The this pointer of a C++ class instance points to the internal class object built by the C++ compiler. A C++ class with virtual functions contains a vtable to access those functions. Because the vtable is the first object in the C++ class object, the this pointer is in effect a pointer to a pointer to a vtable. That is, it has the same binary layout as a COM interface.
Why we have to use the corresponding interface pointer as the this parameter.
There are of course other means to do that, as long as you are the implementer of the component.
But this is not the case for the clients of our component. When the component is built using the COM way, clients of our component know nothing about the internals of our component. Clients can only take hold of the interface pointer, and this is the very pointer that will be passed into the interface method as the this parameter. Under this expectation, the compiler has no choice but to generate the interface method's code based on this specific this pointer.
So the above reasoning leads to the result that:
It must be assured that each function in a vtable must recieve the corresponding interface pointer as its "this" parameter.

COM interface

To summarize, it is important to understand what a COM interface is, and is not:
  1. The pure virtual definition carries no implementation. If you are a C++ programmer, you can define your implementation of an interface as a class, but this falls under the heading of implementation details, which COM does not specify. An instance of an object that implements an interface must be created for the interface actually to exist. Furthermore, different object classes may implement an interface differently yet be used interchangeably in binary form, as long as the behavior conforms to the interface definition.

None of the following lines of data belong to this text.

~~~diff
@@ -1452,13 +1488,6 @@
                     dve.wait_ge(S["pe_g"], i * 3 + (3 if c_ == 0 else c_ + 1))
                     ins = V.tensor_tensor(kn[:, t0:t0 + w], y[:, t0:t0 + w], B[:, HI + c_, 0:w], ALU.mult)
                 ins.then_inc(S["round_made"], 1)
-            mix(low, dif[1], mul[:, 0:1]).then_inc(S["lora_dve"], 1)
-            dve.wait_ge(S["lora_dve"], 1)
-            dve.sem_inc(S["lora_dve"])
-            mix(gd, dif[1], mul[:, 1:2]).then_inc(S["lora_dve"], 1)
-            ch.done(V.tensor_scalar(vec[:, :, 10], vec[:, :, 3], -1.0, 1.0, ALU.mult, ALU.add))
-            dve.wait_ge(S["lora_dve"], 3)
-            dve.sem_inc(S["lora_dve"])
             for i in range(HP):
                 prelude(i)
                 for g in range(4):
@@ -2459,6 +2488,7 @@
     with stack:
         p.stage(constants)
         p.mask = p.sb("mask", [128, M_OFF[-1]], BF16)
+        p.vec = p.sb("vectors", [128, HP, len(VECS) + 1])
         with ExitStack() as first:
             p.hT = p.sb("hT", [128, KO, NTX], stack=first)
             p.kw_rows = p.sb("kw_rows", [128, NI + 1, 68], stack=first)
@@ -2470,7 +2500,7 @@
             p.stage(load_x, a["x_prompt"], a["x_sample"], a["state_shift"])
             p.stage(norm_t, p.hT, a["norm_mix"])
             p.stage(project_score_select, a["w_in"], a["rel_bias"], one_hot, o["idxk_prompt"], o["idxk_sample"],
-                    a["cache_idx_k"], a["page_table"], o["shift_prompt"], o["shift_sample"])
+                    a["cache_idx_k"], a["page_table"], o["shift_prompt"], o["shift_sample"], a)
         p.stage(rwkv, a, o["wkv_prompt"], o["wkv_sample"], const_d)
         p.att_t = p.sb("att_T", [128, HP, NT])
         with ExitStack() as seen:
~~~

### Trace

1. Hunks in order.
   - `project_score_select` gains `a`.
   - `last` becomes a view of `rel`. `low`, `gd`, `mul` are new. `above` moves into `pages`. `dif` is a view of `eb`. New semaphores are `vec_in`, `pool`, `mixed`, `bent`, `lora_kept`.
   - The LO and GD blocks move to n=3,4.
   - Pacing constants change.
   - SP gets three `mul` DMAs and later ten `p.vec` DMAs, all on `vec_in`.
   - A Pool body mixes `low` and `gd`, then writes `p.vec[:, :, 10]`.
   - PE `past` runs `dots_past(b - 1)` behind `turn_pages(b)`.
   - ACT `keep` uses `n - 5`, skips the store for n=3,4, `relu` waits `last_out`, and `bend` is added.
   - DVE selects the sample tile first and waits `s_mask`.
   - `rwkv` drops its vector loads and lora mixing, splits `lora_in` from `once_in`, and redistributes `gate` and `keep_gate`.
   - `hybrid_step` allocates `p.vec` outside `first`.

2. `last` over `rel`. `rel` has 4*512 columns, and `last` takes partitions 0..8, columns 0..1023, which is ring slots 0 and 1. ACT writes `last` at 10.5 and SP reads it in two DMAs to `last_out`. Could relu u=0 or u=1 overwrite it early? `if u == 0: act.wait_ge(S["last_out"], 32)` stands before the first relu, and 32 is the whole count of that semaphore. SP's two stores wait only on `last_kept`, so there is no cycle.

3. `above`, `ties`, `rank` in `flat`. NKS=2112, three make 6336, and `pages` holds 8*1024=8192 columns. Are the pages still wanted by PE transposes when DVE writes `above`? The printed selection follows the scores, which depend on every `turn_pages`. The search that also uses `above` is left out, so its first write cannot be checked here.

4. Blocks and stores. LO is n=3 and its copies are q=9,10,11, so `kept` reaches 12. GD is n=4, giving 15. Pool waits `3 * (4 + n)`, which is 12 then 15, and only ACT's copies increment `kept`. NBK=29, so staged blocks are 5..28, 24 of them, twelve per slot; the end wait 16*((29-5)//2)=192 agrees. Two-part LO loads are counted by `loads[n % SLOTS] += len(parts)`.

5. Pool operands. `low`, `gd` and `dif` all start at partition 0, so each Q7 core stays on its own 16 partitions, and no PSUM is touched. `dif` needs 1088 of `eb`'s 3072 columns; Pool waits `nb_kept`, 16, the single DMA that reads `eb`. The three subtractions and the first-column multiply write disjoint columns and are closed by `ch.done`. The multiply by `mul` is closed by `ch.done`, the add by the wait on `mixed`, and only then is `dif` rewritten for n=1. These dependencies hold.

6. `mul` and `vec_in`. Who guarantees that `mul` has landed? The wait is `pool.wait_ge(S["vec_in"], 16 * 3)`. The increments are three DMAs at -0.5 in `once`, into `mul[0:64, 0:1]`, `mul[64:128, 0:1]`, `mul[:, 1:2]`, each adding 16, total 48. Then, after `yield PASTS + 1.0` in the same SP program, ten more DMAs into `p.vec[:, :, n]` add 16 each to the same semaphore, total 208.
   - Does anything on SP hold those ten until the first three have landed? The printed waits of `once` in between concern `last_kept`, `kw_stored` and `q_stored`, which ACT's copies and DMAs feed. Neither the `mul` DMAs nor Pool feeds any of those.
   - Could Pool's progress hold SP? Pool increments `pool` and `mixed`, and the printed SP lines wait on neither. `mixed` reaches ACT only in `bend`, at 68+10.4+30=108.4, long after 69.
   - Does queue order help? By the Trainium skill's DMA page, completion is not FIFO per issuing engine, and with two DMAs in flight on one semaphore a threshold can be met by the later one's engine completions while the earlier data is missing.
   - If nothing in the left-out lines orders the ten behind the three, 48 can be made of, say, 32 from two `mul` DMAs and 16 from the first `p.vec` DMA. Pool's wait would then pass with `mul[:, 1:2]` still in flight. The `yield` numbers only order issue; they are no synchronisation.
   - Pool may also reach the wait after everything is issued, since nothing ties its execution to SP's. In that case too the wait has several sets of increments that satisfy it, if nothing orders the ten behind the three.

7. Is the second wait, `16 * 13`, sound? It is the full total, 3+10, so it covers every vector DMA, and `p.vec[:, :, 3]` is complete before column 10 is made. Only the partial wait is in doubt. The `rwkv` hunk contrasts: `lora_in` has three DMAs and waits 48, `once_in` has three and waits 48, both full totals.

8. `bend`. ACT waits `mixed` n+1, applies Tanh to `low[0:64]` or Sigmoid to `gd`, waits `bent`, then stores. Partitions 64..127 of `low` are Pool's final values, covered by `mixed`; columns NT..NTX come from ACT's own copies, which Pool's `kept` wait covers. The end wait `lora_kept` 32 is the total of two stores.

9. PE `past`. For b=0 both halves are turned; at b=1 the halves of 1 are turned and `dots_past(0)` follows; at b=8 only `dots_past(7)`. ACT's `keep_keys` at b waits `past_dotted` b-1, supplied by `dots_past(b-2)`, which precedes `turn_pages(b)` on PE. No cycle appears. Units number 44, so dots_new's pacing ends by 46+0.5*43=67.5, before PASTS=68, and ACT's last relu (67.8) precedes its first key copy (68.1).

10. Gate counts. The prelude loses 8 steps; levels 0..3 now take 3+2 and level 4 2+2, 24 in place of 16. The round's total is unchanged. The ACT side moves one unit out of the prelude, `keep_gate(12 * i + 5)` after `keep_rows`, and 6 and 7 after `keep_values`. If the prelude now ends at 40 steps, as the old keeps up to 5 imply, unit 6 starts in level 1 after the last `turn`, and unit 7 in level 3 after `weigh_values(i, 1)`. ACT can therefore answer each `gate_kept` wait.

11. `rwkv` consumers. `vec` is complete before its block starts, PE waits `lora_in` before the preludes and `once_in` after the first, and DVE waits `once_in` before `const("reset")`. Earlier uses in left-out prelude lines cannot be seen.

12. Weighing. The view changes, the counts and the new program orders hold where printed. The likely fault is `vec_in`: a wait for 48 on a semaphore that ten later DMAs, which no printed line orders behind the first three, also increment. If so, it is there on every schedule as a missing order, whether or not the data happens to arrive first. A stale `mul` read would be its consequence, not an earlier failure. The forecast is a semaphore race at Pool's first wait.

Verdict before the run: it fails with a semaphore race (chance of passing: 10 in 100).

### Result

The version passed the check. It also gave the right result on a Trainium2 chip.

  2. A COM interface is not an object and is simply a related group of functions. A COM interface is the binary standard through which clients and objects communicate. As long as it can provide pointers to interface methods, the object can be implemented in any language with any internal state representation.
  3. COM interfaces are strongly typed. Every interface has its own interface identifier (a GUID), which eliminates the possibility of duplication that could occur with any other naming scheme.
  4. COM interfaces are immutable. You cannot define a new version of an old interface and give it the same identifier. Adding or removing methods of an interface or changing semantics creates a new interface, not a new version of an old interface. Therefore, a new interface cannot conflict with an old interface. However, objects can support multiple interfaces simultaneously and can expose interfaces that are successive revisions of an interface, with different identifiers. Thus, each interface is a separate contract, and systemwide objects need not be concerned about whether the version of the interface they are calling is the one they expect. The interface ID (IID) defines the interface contract explicitly and uniquely.